Where is your home away from home?
It’s interesting because I feel like New York is now my home and on some level Kenya is my home away from home, although it was my home for a while. So it’s definitely where I feel most at home – being on the Indian Ocean for me and being in Kenya. I have a lot of family friends that were like family growing up and also my sister lives in Kenya and my parents have their house in Kenya, so it feels like that’s definitely my home away from home.
Who or what do you consider to be an arbiter of style?
Instead of one person it would be women around the world who embody their identity.
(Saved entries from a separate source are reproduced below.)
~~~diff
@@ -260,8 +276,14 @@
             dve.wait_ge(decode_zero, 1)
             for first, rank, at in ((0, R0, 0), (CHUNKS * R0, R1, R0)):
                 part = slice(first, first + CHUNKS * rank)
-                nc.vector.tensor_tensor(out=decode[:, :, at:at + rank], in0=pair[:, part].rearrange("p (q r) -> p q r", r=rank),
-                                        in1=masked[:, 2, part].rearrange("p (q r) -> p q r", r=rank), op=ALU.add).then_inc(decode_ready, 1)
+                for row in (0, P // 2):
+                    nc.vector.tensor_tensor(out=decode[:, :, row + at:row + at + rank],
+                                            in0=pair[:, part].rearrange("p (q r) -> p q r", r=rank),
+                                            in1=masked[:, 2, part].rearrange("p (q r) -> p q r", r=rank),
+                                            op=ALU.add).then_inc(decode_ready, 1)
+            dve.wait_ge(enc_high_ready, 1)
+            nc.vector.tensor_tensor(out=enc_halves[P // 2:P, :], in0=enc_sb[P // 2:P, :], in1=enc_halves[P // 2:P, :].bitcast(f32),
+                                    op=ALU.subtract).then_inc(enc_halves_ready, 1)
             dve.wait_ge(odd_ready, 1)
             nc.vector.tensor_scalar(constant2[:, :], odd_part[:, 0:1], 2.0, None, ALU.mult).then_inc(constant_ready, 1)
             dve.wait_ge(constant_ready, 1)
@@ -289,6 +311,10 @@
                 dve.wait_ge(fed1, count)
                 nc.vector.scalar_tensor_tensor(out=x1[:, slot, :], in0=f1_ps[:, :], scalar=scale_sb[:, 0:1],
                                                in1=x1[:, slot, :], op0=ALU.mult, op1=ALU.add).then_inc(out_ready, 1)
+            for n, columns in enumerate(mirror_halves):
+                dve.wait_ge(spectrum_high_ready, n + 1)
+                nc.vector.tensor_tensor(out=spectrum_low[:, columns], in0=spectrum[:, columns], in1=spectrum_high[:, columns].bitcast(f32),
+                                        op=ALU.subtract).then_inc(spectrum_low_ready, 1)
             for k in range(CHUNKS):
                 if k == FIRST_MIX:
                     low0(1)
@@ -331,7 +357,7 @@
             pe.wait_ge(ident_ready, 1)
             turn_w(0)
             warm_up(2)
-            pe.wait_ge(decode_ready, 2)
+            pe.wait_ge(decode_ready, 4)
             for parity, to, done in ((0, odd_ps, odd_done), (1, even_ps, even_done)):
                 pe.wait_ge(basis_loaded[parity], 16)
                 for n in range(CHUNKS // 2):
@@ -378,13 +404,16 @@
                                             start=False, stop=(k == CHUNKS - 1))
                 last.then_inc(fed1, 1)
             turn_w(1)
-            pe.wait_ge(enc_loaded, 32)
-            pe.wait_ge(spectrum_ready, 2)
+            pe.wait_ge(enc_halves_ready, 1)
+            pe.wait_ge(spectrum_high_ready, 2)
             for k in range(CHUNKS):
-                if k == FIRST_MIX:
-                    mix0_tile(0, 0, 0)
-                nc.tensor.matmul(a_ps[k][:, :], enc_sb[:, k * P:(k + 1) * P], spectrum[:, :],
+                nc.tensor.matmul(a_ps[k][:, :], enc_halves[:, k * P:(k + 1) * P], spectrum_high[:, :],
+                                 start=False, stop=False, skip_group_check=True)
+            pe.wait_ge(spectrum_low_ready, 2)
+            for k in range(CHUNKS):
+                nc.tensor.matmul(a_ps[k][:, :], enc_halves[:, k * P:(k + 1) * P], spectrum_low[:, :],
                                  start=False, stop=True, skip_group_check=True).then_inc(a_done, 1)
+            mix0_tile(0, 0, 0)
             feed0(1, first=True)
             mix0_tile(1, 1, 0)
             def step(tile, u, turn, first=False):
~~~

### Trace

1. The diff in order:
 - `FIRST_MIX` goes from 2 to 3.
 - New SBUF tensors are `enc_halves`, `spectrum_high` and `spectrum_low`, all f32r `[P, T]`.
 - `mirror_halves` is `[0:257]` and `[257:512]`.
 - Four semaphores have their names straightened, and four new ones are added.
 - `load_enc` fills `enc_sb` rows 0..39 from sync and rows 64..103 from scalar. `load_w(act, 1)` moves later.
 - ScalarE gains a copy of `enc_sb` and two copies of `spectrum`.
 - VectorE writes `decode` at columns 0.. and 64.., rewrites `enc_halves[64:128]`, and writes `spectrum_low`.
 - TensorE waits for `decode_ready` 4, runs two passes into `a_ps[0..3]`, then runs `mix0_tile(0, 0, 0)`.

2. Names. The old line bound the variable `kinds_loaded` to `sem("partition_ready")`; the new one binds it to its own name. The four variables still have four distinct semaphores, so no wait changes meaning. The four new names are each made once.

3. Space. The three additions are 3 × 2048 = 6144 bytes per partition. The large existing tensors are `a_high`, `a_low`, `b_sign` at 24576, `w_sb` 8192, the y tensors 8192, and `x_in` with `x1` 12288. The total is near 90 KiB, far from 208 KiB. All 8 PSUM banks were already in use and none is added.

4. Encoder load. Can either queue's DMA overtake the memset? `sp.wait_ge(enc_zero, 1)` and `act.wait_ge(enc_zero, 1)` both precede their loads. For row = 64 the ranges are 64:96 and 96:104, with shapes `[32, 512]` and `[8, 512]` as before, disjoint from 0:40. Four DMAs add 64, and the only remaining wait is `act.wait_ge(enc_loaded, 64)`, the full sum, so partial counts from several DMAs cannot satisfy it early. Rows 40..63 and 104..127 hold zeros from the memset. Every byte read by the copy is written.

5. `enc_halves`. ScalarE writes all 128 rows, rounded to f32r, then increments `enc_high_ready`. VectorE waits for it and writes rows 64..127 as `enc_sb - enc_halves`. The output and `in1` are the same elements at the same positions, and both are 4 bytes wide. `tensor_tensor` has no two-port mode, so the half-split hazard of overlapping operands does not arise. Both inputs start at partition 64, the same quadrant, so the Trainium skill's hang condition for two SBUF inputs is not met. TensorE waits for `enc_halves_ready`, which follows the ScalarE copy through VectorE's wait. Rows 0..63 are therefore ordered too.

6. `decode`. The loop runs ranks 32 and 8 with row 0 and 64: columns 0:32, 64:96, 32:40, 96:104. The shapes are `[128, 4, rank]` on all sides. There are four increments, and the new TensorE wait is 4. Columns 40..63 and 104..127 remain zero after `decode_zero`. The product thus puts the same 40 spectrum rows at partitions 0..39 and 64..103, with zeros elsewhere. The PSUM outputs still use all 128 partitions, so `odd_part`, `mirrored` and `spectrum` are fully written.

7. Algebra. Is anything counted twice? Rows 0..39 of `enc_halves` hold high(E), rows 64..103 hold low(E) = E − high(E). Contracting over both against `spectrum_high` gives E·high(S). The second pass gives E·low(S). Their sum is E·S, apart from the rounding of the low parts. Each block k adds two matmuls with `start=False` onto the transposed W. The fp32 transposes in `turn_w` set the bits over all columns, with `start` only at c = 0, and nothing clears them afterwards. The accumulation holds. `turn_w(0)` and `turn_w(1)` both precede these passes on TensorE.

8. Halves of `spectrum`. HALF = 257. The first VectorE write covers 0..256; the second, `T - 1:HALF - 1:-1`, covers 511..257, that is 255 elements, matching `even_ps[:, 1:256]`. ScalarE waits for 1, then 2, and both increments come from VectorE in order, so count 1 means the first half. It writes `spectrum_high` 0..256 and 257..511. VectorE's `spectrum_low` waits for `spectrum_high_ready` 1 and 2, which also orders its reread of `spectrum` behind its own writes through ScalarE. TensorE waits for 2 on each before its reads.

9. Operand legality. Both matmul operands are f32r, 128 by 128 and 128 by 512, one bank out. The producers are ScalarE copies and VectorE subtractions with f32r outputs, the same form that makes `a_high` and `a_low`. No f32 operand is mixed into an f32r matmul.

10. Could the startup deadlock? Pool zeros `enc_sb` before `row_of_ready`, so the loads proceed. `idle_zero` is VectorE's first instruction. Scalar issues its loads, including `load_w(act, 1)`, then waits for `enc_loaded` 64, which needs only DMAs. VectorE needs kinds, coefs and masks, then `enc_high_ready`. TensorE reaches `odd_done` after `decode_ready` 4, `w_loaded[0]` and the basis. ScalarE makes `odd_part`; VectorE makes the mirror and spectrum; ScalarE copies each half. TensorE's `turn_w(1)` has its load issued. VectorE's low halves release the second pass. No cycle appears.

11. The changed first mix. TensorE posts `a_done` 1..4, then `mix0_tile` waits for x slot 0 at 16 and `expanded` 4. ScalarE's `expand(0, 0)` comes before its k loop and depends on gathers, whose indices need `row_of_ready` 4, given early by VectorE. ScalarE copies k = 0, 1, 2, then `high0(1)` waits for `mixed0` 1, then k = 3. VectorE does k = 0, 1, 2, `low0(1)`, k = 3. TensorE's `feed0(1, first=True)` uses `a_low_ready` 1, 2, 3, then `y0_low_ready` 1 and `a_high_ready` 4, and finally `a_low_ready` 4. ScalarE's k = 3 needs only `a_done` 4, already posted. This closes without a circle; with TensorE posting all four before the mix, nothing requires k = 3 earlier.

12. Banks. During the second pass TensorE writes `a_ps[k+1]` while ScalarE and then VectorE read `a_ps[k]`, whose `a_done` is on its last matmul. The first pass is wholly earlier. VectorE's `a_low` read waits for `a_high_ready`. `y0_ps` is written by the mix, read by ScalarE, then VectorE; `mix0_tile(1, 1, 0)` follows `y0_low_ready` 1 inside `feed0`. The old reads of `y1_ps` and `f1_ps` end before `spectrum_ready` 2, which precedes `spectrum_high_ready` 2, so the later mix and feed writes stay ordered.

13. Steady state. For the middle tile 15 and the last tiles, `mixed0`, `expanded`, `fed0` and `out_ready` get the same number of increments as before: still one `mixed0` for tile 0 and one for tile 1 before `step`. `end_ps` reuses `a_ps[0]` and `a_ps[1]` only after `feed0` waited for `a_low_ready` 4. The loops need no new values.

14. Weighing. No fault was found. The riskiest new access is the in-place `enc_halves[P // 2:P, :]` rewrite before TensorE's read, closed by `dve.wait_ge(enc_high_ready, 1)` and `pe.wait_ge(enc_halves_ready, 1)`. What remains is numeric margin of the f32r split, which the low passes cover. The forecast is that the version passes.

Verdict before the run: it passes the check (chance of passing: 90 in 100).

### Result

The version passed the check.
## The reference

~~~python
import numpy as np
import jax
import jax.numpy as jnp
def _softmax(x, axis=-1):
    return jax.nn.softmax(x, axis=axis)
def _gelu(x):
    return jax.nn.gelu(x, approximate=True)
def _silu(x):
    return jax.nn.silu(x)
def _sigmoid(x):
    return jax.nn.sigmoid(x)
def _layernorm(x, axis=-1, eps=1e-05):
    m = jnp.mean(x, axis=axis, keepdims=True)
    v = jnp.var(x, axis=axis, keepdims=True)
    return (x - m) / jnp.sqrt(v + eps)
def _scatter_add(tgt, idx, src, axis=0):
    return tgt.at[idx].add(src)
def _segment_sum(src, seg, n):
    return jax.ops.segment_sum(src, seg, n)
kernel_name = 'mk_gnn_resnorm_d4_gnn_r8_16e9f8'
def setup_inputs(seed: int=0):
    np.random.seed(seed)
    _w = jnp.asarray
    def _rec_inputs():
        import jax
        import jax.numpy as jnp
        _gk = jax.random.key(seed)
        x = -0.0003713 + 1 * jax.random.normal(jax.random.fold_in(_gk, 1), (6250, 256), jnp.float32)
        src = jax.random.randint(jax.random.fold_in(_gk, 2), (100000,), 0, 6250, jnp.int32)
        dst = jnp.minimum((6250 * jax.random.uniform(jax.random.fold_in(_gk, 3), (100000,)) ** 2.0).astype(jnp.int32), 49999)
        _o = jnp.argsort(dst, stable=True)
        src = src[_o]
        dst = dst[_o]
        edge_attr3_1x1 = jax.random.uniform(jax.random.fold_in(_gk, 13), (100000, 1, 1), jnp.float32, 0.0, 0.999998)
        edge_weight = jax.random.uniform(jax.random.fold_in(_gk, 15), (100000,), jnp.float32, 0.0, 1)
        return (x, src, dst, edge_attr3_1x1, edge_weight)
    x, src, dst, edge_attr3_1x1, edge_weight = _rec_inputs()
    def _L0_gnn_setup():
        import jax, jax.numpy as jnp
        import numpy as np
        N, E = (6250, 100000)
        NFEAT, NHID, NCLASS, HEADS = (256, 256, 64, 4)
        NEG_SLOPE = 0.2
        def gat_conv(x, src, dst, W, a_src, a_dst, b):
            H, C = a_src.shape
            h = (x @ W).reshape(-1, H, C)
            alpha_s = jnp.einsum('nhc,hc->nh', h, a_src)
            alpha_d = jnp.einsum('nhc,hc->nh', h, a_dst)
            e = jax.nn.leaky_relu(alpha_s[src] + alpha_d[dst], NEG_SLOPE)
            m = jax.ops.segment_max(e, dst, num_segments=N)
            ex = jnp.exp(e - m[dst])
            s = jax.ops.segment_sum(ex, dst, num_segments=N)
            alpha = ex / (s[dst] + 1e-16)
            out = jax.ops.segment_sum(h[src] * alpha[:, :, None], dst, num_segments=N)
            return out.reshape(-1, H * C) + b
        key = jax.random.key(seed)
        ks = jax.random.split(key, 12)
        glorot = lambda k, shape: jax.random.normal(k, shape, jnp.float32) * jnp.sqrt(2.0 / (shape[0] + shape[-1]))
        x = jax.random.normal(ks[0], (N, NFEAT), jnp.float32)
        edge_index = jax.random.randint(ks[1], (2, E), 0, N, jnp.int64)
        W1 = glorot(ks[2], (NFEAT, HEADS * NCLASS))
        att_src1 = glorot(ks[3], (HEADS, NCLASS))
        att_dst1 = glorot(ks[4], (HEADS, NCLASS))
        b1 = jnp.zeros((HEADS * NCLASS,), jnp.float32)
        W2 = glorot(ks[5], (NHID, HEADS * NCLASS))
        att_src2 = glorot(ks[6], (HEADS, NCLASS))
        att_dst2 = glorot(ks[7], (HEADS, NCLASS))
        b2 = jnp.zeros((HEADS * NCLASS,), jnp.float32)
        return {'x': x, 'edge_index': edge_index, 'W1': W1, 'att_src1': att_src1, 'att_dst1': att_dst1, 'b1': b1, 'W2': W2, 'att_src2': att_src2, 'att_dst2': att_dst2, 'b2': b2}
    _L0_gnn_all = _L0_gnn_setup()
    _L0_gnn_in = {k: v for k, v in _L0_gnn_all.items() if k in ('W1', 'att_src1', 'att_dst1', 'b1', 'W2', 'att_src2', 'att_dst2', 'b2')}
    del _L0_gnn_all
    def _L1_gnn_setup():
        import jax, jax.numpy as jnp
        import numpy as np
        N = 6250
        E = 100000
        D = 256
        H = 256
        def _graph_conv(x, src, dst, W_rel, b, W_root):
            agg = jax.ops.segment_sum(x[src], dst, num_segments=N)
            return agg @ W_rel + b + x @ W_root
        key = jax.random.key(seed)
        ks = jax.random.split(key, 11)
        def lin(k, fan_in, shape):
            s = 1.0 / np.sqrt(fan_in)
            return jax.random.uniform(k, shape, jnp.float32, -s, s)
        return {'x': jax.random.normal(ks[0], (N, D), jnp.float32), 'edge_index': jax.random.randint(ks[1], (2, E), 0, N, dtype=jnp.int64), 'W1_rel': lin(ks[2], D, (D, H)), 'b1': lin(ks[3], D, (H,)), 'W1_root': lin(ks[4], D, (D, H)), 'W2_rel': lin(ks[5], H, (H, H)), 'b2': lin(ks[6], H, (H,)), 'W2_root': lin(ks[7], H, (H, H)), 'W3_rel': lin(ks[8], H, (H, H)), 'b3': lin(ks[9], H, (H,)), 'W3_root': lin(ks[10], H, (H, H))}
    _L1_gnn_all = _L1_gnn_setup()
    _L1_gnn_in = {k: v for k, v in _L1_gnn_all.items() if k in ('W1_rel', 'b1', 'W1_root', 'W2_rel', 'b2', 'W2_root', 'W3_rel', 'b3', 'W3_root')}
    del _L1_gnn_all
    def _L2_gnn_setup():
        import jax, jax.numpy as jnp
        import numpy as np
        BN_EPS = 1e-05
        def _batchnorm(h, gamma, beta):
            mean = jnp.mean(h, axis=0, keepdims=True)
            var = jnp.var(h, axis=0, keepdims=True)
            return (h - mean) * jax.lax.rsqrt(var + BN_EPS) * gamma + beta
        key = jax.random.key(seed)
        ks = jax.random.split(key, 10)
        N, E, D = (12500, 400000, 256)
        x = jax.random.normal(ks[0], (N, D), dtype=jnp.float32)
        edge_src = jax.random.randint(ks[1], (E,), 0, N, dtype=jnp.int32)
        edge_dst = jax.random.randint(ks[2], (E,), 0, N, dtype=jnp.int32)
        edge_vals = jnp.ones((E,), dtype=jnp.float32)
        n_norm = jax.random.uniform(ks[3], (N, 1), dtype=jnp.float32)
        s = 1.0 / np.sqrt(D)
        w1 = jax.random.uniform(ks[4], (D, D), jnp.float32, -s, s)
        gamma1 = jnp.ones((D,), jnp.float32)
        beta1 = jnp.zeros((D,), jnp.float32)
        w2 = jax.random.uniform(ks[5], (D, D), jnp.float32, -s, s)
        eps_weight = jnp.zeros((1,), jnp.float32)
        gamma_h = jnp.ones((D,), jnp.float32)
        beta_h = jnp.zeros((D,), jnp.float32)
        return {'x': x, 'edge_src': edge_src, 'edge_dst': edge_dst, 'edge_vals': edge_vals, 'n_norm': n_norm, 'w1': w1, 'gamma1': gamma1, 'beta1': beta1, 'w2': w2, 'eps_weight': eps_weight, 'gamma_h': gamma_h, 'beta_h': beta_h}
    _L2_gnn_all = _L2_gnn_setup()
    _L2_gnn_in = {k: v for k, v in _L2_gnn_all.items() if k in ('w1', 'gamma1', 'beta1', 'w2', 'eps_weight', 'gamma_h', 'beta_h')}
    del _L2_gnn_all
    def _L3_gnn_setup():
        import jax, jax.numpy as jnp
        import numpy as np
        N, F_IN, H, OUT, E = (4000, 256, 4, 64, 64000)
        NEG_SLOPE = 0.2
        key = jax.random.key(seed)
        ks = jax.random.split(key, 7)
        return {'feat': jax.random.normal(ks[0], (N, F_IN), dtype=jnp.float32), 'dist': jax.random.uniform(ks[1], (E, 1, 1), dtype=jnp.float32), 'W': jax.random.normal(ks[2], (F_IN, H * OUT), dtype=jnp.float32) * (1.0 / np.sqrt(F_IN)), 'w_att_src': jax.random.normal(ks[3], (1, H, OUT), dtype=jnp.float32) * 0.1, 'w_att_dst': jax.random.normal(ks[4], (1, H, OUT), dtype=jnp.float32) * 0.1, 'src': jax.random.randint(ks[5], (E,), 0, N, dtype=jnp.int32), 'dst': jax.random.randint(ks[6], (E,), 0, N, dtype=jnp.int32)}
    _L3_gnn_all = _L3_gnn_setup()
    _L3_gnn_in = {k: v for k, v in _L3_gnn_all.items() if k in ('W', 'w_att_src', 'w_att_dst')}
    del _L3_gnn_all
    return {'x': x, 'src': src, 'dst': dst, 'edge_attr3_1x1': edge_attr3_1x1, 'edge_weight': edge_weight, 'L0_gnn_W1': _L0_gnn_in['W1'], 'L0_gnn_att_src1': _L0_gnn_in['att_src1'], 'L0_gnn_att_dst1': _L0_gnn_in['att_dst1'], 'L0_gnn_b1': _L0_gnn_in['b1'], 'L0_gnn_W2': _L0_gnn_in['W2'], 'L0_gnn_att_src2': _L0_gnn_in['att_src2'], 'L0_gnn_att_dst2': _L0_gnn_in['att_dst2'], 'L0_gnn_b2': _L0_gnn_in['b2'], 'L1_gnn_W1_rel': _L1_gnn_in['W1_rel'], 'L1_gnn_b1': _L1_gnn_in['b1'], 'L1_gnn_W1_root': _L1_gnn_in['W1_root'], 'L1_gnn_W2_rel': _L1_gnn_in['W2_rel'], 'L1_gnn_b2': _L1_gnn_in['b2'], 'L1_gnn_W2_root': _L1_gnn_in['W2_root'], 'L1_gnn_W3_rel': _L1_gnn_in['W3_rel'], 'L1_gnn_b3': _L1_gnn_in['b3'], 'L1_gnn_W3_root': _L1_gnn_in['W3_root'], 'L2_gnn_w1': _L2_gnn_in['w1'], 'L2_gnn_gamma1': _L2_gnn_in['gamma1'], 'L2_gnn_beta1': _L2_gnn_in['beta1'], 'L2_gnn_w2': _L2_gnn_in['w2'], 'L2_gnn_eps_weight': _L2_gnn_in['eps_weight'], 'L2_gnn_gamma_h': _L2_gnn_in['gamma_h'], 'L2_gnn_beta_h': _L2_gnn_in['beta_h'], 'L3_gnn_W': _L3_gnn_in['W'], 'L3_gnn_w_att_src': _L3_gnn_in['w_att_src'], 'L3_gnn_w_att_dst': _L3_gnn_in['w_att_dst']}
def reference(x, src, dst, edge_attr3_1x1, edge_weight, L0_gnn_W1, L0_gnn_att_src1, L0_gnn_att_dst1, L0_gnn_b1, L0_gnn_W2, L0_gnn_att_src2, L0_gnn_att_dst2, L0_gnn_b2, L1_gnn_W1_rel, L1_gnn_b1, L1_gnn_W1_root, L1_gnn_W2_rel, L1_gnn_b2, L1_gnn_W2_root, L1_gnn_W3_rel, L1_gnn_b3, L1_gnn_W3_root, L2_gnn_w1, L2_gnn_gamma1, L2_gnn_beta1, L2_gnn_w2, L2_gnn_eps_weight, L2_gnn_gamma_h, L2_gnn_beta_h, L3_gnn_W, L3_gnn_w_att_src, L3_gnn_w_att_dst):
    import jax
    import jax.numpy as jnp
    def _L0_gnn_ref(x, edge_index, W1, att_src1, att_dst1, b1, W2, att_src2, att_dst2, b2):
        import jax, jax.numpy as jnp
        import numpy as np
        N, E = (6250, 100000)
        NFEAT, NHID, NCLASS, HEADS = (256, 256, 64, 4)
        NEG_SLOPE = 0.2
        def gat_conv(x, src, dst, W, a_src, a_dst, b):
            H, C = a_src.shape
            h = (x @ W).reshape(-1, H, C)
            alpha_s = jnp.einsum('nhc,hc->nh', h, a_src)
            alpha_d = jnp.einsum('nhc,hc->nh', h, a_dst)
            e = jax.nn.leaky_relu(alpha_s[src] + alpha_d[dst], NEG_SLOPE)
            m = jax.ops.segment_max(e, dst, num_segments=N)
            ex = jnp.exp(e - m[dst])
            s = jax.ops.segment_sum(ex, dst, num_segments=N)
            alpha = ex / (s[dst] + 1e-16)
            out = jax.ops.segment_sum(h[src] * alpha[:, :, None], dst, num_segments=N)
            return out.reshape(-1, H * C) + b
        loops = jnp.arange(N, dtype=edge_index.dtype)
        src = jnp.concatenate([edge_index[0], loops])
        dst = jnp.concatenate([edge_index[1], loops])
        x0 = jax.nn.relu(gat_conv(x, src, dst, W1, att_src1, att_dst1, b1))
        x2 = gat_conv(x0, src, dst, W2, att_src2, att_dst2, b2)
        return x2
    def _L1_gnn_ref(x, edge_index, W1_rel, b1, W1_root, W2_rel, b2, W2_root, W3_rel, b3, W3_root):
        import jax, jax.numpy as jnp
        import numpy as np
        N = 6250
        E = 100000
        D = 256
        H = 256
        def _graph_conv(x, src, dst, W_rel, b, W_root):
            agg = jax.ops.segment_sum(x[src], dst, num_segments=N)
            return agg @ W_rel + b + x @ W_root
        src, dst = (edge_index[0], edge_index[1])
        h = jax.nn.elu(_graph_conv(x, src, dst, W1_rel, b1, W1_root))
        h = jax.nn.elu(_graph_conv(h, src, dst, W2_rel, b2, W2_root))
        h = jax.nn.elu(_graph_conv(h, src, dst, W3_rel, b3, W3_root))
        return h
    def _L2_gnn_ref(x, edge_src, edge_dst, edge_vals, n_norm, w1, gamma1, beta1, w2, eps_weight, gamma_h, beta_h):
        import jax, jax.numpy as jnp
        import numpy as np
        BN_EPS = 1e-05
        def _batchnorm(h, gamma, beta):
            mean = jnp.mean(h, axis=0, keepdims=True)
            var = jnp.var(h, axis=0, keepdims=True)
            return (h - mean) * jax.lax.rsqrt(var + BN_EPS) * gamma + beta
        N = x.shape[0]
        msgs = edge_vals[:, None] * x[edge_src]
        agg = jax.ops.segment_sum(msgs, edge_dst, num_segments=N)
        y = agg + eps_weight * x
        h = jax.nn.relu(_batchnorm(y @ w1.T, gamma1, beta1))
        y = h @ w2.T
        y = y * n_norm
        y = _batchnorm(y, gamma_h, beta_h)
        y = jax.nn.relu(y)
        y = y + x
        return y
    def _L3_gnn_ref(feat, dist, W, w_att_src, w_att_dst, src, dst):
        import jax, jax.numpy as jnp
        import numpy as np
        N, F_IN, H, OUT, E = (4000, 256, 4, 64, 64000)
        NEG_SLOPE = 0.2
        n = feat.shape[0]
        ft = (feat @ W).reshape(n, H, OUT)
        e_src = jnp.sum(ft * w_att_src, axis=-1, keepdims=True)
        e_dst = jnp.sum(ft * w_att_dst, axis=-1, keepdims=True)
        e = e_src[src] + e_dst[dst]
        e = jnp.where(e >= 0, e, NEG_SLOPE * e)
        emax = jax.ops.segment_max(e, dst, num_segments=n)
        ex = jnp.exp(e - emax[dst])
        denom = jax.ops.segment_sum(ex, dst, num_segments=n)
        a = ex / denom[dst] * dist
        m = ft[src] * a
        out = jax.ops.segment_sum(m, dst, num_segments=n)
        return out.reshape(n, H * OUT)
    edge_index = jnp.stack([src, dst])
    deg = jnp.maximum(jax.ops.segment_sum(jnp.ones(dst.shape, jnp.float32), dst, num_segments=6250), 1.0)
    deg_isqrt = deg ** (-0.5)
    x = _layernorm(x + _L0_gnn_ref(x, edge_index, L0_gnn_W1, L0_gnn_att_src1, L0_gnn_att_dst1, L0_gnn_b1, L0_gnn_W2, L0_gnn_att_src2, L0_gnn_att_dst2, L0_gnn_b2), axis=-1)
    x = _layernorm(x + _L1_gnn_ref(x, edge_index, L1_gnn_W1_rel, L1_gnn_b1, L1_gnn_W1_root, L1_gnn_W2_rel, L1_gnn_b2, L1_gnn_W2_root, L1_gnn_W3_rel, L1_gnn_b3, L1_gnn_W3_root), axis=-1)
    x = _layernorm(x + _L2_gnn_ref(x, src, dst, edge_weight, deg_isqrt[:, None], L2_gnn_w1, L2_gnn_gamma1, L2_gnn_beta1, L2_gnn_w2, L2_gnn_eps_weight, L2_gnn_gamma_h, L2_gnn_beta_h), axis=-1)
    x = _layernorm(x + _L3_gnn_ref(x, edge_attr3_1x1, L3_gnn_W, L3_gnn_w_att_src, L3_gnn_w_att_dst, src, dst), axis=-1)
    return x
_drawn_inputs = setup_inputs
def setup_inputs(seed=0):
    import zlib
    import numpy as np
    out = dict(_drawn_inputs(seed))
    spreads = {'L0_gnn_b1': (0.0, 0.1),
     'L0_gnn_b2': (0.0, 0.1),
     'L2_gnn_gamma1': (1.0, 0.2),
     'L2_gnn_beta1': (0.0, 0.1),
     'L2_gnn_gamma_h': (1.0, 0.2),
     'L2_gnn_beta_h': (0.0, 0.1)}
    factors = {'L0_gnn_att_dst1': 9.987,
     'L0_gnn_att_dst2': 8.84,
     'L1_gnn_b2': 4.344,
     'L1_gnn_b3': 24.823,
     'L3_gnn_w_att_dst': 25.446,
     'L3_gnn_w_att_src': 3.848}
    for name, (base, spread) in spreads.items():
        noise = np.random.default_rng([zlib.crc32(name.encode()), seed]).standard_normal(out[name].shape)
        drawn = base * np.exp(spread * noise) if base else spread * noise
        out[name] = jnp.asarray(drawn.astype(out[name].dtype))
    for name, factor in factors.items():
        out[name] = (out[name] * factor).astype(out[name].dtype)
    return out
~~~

It’s always been really fascinating for me. I was recently in Guatemala and went to a ceramics workshop to visit their production and on the way there was the weekly market, with all of these women who were selling fish or weaving. It was so amazing to see a market full of women, completely embodied in their culture. So I think that’s definitely what I always lean towards, and what inspires me is seeing different women in their environments.
For the Plum Guide ‘Perfect Stay’ home test, we collaborate with experts from different fields — from psychologists and hospitality experts to architects and interior designers — to identify the ingredients a holiday home needs in order to deliver a perfect stay. If you were designing a test or set of criteria for the perfect holiday home, what ingredient(s) would you specify as essential for the perfect stay?
I think good company, definitely. I feel like when I have good company and when I’m hosting guests it inspires the whole space – from the food to the table setting to whether it’s puzzles or board games or a cosy experience over some wine. Definitely having the right house guests creates the whole environment naturally.